== Records for processing ==
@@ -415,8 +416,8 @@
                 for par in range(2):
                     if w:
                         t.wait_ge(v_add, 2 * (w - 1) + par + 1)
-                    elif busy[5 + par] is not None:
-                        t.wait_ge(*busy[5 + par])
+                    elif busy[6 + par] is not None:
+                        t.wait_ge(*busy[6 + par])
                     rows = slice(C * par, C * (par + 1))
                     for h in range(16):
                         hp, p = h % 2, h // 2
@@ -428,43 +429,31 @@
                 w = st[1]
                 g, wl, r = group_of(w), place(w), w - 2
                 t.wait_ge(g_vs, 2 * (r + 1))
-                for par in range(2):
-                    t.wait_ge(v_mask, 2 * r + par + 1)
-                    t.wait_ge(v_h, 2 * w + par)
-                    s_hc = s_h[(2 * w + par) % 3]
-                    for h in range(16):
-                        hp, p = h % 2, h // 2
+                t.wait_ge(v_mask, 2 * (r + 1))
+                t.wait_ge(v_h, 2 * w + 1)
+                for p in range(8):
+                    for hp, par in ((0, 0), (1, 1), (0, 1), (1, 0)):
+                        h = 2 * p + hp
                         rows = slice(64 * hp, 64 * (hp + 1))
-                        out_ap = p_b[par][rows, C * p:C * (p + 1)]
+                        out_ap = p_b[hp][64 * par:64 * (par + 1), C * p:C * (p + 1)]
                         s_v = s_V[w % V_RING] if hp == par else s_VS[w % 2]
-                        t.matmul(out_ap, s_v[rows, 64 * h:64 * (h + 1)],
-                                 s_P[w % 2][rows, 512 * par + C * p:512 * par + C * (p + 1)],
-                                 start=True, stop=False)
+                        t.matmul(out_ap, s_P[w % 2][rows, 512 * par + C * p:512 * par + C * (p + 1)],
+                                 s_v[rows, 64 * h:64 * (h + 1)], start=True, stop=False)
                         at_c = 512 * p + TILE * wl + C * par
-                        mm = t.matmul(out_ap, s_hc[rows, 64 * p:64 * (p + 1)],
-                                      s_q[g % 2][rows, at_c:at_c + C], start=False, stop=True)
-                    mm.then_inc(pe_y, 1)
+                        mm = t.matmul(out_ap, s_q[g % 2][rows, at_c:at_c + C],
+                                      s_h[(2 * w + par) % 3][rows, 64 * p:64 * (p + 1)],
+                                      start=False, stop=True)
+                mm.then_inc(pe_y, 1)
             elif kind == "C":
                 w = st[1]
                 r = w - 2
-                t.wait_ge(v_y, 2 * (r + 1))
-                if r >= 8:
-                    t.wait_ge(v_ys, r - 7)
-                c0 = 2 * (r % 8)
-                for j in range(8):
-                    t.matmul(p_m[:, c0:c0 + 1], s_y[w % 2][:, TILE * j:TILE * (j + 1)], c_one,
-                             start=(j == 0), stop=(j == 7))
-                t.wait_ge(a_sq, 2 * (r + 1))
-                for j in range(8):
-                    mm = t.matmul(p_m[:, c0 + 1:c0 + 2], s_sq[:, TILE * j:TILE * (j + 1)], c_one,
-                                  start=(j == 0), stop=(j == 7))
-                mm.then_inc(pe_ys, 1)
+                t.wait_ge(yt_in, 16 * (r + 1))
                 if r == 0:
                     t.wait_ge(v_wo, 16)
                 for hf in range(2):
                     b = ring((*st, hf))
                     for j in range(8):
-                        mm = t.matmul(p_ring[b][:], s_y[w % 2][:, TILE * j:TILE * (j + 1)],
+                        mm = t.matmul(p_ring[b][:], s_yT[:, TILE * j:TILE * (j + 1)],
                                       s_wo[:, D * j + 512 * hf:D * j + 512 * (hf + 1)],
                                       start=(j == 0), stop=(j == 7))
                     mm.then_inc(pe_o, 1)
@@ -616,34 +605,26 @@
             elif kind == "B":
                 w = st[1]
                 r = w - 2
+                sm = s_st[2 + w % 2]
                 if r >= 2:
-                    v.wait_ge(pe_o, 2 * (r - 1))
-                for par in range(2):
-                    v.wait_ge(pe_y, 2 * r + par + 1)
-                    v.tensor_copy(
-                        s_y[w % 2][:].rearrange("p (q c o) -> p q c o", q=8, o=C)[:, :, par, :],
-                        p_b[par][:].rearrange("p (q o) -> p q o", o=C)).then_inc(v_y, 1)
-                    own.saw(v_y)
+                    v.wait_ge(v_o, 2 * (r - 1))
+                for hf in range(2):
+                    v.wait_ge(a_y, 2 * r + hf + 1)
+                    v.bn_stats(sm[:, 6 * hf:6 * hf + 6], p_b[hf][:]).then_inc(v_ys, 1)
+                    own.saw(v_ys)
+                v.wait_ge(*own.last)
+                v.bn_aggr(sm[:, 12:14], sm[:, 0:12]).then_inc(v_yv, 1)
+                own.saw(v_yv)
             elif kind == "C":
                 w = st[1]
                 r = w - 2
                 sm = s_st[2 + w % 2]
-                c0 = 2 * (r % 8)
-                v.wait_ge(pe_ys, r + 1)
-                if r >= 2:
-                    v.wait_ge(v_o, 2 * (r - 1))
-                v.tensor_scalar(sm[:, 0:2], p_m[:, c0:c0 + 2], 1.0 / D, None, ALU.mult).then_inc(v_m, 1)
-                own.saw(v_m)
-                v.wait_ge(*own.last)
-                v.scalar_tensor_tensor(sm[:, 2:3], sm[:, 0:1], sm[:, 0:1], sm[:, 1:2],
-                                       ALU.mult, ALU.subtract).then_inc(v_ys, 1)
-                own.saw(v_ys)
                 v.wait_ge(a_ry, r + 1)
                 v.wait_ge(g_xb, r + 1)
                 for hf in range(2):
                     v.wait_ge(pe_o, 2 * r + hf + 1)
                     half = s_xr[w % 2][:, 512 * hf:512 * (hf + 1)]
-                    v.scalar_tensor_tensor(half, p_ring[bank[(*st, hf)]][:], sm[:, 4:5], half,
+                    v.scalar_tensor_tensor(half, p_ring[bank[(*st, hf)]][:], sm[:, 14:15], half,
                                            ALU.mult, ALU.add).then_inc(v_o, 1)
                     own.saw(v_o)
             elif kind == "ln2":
===
== Records for processing ==
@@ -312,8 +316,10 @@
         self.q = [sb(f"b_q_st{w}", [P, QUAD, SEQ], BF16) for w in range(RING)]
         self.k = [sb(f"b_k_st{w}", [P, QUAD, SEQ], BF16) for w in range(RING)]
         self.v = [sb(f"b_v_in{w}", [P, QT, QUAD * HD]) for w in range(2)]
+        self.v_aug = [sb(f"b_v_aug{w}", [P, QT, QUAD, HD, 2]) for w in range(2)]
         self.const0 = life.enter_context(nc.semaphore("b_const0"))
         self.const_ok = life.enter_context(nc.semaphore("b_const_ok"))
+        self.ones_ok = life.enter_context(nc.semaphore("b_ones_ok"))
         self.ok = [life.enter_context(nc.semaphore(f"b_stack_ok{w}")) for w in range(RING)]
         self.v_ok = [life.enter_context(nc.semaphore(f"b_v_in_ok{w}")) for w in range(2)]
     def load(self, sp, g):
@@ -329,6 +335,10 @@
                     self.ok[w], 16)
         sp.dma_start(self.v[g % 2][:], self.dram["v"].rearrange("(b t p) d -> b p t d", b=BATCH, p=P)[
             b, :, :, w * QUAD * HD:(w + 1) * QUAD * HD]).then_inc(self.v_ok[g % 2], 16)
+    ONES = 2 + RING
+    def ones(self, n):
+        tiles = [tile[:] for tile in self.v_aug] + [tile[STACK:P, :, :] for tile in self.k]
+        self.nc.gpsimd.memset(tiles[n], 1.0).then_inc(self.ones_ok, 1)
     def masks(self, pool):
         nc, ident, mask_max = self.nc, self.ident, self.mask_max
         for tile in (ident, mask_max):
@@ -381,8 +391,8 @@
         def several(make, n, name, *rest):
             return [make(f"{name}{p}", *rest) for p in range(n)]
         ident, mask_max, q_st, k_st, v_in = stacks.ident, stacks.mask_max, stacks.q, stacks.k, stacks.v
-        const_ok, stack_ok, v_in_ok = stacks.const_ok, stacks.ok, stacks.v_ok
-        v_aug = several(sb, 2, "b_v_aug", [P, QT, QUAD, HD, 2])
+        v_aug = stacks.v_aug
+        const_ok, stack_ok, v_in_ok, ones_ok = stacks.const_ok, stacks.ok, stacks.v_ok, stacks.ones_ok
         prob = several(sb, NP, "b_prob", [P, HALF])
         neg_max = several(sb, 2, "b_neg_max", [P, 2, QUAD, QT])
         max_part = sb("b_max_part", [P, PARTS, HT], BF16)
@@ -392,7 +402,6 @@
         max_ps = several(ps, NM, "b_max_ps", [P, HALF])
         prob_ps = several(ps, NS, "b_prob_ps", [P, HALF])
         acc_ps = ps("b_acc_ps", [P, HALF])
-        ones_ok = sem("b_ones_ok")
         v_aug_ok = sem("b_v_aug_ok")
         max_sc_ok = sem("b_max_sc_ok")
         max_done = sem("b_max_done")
===
== Records for processing ==
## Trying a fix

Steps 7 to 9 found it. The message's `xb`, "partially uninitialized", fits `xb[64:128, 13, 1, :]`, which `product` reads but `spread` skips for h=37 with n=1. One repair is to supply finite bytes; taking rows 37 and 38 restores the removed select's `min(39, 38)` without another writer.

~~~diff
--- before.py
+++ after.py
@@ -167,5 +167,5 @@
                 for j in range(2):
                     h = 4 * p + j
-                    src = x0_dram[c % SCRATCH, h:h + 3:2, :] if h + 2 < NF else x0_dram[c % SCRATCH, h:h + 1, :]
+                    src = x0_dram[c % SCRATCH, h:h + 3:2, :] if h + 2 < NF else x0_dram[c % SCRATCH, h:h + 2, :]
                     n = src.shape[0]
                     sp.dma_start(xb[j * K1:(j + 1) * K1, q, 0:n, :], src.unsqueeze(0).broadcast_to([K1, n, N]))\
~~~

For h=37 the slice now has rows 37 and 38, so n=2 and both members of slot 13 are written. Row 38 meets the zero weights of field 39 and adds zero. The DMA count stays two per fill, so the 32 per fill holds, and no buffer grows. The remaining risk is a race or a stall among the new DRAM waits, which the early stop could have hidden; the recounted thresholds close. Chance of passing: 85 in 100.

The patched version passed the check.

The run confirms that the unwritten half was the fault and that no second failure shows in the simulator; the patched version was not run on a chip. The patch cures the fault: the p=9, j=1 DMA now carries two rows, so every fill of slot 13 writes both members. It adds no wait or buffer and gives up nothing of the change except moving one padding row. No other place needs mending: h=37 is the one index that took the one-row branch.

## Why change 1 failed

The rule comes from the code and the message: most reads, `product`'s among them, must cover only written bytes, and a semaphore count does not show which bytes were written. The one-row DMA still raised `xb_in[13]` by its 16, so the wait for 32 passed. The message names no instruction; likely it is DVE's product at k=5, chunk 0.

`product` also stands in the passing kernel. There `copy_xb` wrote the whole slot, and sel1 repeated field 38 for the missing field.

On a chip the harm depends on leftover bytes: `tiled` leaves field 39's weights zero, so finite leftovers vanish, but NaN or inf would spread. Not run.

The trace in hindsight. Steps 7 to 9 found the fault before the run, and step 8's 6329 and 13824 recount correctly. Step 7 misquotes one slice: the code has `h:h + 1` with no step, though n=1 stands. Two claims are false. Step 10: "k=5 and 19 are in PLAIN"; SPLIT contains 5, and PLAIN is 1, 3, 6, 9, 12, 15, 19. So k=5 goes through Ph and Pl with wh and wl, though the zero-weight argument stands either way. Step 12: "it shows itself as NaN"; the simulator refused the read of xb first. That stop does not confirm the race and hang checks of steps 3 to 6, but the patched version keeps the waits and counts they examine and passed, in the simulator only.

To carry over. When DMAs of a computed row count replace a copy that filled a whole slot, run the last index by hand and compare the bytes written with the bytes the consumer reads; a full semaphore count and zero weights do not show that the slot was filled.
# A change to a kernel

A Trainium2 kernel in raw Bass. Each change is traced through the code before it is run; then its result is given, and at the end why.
===
§ Your instructions: Restate word for word only the lines above from the line containing "s_hc = s_h[(2" to the line containing "for hp, par", both of them included.

§ Answer space:
-                    s_hc = s_h[(2 * w + par) % 3]
-                    for h in range(16):
-                        hp, p = h % 2, h // 2
+                t.wait_ge(v_mask, 2 * (r + 1))
+                t.wait_ge(v_h, 2 * w + 1)
+                for p in range(8):
+                    for hp, par in ((0, 0), (1, 1), (0, 1), (1, 0)):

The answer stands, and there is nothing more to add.